Wenn man die Grenzen dieser Umwandlung von elektromagnetischen Feldern zu Stromsignalen ausloten möchte, dann verwendet man statt Transistoren vorzugsweise Laserpulse – die schnellsten, präzisesten elektromagnetischen Felder, die es gibt. „Man untersucht ein Material, das zunächst keinen elektrischen Strom leitet“, erklärt Prof. Joachim Burgdörfer vom Institut für Theoretische Physik der TU Wien. „Es wird mit einem ultrakurzen Laserpuls mit einer Wellenlänge im extremen UV-Bereich beschossen. Dieser Laserpuls bringt die Elektronen in einen energiereicheren Zustand, sodass sie sich plötzlich frei bewegen können. So wird das Material durch den Laserpuls kurzfristig zum elektrischen Leiter.“ Sobald sich im Material frei bewegliche Ladungsträger befinden, können sie von einem zweiten, etwas längeren Laserpuls in eine bestimmte Richtung bewegt werden. So entsteht ein elektrischer Strom, der dann mit Elektroden auf beiden Seiten des Materials detektiert werden kann.

Diese Vorgänge laufen extrem schnell ab – auf einer Zeitskala von Atto- oder Femtosekunden. „Lange Zeit hat man solche Prozesse als instantan betrachtet“, sagt Prof. Christoph Lemell (TU Wien). „Heute allerdings haben wir die technologischen Möglichkeiten, den zeitlichen Ablauf dieser ultraschnellen Vorgänge im Detail zu studieren.“ Die entscheidende Frage ist: Wie schnell reagiert das Material auf den Laser? Wie lange dauert die Signalentstehung und wie lange muss man warten, bis das Material dem nächsten Signal ausgesetzt werden kann? Die Experimente dazu wurden in Garching und Graz durchgeführt, die theoretische Arbeit sowie Computersimulationen an der TU Wien.

Dielektrisches Material als Kandidat für Speed-Rekorde

Ein besonders attraktiver Kandidat für hohes Tempo sind dabei dielektrische Materialien (wie z. B. Gläser oder Keramiken), da sie verglichen mit Halbleitern viel mehr Energie benötigen, um angeregt zu werden.
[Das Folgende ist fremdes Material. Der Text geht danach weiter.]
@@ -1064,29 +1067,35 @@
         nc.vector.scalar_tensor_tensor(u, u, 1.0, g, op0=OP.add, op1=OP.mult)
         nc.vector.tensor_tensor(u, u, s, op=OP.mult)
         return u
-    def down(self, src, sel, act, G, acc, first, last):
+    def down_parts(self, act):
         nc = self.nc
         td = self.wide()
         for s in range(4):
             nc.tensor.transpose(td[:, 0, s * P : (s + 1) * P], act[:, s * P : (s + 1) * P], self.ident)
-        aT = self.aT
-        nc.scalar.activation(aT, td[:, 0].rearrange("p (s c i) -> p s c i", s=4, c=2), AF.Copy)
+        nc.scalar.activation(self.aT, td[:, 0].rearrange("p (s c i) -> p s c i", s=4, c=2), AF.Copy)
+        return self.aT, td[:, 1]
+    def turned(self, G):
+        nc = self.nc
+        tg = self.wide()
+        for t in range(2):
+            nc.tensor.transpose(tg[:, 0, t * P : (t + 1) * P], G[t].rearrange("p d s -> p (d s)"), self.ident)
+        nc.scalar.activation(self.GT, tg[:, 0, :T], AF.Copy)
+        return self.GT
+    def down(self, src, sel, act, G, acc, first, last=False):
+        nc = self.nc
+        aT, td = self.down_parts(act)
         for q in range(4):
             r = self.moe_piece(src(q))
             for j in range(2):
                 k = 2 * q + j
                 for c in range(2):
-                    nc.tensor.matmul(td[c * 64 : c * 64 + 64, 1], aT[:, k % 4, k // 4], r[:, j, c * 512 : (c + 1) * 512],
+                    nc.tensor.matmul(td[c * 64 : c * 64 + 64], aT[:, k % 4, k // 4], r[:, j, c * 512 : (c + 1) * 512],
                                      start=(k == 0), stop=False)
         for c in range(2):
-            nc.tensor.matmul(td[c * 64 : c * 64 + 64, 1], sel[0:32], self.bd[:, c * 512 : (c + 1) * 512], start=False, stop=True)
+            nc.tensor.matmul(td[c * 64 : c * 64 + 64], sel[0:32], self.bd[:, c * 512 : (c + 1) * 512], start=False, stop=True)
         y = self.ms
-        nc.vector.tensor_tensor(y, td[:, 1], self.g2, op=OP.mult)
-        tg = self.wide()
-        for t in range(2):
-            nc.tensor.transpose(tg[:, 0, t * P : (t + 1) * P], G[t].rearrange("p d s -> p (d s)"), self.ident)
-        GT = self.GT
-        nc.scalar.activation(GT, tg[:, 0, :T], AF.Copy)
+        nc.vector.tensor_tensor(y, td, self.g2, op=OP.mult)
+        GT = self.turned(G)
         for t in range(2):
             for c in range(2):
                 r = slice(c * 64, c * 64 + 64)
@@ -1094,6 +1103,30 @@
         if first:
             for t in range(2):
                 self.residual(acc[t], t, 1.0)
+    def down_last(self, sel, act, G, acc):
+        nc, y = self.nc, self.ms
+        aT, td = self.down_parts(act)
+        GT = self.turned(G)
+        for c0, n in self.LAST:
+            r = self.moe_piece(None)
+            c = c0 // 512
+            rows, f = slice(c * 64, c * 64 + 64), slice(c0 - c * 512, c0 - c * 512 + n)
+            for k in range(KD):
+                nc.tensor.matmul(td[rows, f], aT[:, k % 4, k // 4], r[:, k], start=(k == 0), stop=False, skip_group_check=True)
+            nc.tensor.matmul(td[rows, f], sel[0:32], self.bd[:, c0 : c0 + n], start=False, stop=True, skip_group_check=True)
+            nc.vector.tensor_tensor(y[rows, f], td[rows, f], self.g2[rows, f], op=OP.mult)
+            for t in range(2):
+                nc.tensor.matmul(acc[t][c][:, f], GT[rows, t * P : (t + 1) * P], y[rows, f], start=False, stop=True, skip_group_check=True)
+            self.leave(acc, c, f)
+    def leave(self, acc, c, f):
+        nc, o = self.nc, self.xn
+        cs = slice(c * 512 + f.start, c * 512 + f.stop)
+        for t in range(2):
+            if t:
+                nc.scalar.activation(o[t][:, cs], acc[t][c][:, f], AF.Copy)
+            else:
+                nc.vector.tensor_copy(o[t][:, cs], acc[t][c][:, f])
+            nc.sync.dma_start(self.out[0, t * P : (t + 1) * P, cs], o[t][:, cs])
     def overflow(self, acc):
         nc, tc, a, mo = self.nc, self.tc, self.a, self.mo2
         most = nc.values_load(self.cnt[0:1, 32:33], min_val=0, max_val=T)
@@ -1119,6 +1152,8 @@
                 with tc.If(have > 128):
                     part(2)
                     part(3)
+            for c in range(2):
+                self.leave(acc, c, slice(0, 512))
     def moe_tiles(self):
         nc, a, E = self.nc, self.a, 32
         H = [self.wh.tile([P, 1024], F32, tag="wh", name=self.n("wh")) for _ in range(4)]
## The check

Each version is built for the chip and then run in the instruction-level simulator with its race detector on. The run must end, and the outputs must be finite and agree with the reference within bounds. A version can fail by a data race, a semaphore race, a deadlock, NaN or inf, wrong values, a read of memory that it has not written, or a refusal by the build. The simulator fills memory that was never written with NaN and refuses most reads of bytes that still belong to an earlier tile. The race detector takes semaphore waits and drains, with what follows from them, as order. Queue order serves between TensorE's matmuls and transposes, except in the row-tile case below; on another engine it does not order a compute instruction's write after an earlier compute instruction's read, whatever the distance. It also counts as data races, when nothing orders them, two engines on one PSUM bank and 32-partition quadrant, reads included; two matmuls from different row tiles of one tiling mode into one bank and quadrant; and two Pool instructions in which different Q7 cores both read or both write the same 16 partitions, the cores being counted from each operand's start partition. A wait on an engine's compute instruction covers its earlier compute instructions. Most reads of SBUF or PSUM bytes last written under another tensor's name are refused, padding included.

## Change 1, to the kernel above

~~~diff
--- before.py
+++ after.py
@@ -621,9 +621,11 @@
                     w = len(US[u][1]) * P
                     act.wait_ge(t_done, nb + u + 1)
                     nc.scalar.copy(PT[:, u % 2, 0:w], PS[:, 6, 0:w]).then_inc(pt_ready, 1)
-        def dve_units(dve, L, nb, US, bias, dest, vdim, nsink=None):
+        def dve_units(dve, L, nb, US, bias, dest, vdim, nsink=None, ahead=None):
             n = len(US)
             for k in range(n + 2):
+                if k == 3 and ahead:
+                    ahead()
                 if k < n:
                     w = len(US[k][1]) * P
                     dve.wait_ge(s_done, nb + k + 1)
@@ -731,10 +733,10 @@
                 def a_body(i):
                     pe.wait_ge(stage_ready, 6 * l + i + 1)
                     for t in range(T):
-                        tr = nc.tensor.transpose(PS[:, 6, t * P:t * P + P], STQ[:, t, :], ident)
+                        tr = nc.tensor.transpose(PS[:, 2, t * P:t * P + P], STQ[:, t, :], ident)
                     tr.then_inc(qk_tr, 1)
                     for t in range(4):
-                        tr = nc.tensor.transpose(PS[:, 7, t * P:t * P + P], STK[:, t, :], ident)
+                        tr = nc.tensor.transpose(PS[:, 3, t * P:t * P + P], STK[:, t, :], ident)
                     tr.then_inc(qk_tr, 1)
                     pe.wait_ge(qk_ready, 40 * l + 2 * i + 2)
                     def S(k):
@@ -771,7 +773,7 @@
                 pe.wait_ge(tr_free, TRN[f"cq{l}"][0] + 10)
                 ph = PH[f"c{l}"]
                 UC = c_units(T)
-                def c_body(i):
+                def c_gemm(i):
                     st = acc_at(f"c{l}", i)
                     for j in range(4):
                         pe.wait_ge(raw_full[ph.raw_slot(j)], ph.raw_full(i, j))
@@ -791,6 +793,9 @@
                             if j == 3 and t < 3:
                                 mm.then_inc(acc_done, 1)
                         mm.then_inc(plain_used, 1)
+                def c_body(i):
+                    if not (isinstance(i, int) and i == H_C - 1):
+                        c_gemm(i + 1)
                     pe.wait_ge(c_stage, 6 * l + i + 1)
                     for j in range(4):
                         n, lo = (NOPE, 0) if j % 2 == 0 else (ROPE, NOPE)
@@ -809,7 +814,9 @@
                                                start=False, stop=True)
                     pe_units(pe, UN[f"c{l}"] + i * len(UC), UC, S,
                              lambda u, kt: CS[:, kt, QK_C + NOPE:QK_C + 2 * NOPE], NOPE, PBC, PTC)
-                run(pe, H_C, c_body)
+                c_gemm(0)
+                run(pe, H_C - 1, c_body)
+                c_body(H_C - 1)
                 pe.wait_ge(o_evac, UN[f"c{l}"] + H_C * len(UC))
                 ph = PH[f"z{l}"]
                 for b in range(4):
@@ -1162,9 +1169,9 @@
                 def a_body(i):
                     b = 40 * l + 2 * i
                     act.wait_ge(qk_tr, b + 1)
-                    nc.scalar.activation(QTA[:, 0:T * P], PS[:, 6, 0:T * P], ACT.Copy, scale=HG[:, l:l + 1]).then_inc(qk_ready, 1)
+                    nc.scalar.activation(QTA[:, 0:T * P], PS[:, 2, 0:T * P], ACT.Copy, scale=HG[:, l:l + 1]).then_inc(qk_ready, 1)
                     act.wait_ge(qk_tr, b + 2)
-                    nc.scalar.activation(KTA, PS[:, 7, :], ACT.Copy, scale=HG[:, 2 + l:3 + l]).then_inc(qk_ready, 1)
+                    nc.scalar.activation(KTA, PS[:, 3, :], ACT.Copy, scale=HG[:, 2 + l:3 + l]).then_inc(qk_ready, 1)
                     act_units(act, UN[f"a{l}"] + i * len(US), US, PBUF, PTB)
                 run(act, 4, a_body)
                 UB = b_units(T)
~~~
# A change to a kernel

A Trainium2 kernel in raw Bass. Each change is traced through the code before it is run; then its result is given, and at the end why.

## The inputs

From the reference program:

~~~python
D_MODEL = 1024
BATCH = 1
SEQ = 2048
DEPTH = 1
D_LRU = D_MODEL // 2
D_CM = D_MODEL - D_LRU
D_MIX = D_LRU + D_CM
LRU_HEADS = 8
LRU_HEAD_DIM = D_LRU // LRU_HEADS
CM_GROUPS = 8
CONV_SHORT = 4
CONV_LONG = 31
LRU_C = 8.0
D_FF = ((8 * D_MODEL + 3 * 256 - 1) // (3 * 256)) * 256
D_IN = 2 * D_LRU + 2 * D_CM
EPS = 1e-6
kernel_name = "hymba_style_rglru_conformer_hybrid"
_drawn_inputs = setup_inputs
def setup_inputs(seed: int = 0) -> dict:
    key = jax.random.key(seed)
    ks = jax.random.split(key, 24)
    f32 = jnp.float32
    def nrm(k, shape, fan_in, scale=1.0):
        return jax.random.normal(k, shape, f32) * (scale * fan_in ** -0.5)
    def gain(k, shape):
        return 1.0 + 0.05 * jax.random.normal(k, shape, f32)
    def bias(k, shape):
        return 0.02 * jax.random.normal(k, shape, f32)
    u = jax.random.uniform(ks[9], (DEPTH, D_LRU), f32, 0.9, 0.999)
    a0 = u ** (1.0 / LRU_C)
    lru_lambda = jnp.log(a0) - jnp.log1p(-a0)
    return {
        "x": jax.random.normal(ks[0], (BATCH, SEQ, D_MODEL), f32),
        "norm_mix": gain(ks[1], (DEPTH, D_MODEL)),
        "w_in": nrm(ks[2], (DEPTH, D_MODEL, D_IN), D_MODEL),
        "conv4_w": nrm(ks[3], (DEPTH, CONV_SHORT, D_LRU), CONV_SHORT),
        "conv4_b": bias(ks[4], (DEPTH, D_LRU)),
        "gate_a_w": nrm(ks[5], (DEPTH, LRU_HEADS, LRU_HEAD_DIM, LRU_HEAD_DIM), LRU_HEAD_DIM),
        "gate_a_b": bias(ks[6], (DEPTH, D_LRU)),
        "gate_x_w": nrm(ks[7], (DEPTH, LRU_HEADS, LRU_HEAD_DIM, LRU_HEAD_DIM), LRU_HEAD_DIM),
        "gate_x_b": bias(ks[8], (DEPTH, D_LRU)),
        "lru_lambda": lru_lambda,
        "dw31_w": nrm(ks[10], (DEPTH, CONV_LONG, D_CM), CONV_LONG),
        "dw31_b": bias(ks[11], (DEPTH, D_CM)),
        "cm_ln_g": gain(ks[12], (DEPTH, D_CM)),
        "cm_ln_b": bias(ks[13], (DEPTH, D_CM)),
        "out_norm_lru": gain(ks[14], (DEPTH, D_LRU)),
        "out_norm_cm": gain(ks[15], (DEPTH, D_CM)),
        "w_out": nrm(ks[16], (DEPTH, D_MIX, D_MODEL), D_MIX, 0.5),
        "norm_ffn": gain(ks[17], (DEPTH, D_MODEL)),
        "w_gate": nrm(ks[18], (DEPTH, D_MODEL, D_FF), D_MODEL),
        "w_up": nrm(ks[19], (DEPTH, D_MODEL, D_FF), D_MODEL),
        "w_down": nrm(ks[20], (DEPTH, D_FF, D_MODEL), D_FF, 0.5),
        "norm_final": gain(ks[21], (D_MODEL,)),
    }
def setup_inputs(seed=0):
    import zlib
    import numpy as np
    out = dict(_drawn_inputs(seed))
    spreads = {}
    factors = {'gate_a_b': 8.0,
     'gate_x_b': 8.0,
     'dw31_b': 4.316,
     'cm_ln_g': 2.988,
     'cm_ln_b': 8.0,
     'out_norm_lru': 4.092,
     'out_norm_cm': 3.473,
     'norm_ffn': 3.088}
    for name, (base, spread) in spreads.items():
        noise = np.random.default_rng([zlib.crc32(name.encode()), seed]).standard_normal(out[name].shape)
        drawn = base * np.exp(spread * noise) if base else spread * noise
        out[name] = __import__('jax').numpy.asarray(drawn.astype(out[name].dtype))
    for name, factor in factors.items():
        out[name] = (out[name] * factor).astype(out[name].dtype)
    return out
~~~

Mehr Energie erlaubt wiederum den Einsatz von höherfrequenterem Licht und damit eine schnellere Datenübertragung.

Leider aber können dielektrische Materialien keinen Strom leiten, ohne kaputt zu gehen, wie Marcus Ossiander, Erstautor der Studie und derzeit Postdoktorand an der Universität Harvard bildhaft erklärt: „Wenn Sie beispielsweise ein elektromagnetisches Feld in Glas anlegen, damit dieses Strom leitet, dann ist das Glas hinterher zerbrochen oder hat ein Loch.“ Der Ausweg, den die Forschungsgruppe für ihre Untersuchungen wählte: Die Spannung bzw. die Schaltfrequenz so kurz zu halten, dass das Material gar keine Zeit hat, um zu brechen.

Der richtige Puls liefert die richtigen Antworten

Konkret verwendeten die Physiker*innen für ihre Untersuchungen einen ultrakurzen Laserpuls mit einer Frequenz im extremen UV-Bereich. Mit diesem Laserpuls beschossen sie eine Lithiumfluorid-Probe. Lithiumfluorid ist dielektrisch und weist von allen bekannten Materialien die größte Bandlücke auf. Das ist der Abstand zwischen Valenz- und Leitungsband.

Der ultrakurze Laserpuls brachte die Elektronen im Lithiumfluorid in einen energiereicheren Zustand, sodass sie sich frei bewegen konnten. So wurde das Material kurzfristig zum elektrischen Leiter. Ein zweiter, etwas längerer Laserpuls steuerte die angeregten Elektronen in eine gewünschte Richtung, wodurch ein elektrischer Strom entstand, der dann mit Elektroden auf beiden Seiten des Materials detektiert werden konnte.

Und wie schnell war das jetzt?

Die Messungen lieferten Antworten auf die Fragen, wie schnell das Material auf den ultrakurzen Laserpuls reagierte, wie lange die Signalentstehung dauerte und wie lange man warten muss, bis das Material dem nächsten Signal ausgesetzt werden kann. Daraus ergibt sich, dass bei etwa einem Petahertz eine Obergrenze für kontrollierte optoelektronische Prozesse liegt, so die TU Wien.

Das heißt freilich nicht, dass Computerchips mit einer Taktfrequenz von knapp einem Petahertz hergestellt werden können. Fest steht aber: Schneller als in den Untersuchungen gezeigt wurde, wird Optoelektronik vorerst nicht werden – wie nahe zukünftige Technologien an diese Grenze rankommen, steht in den Sternen, so die Forschenden.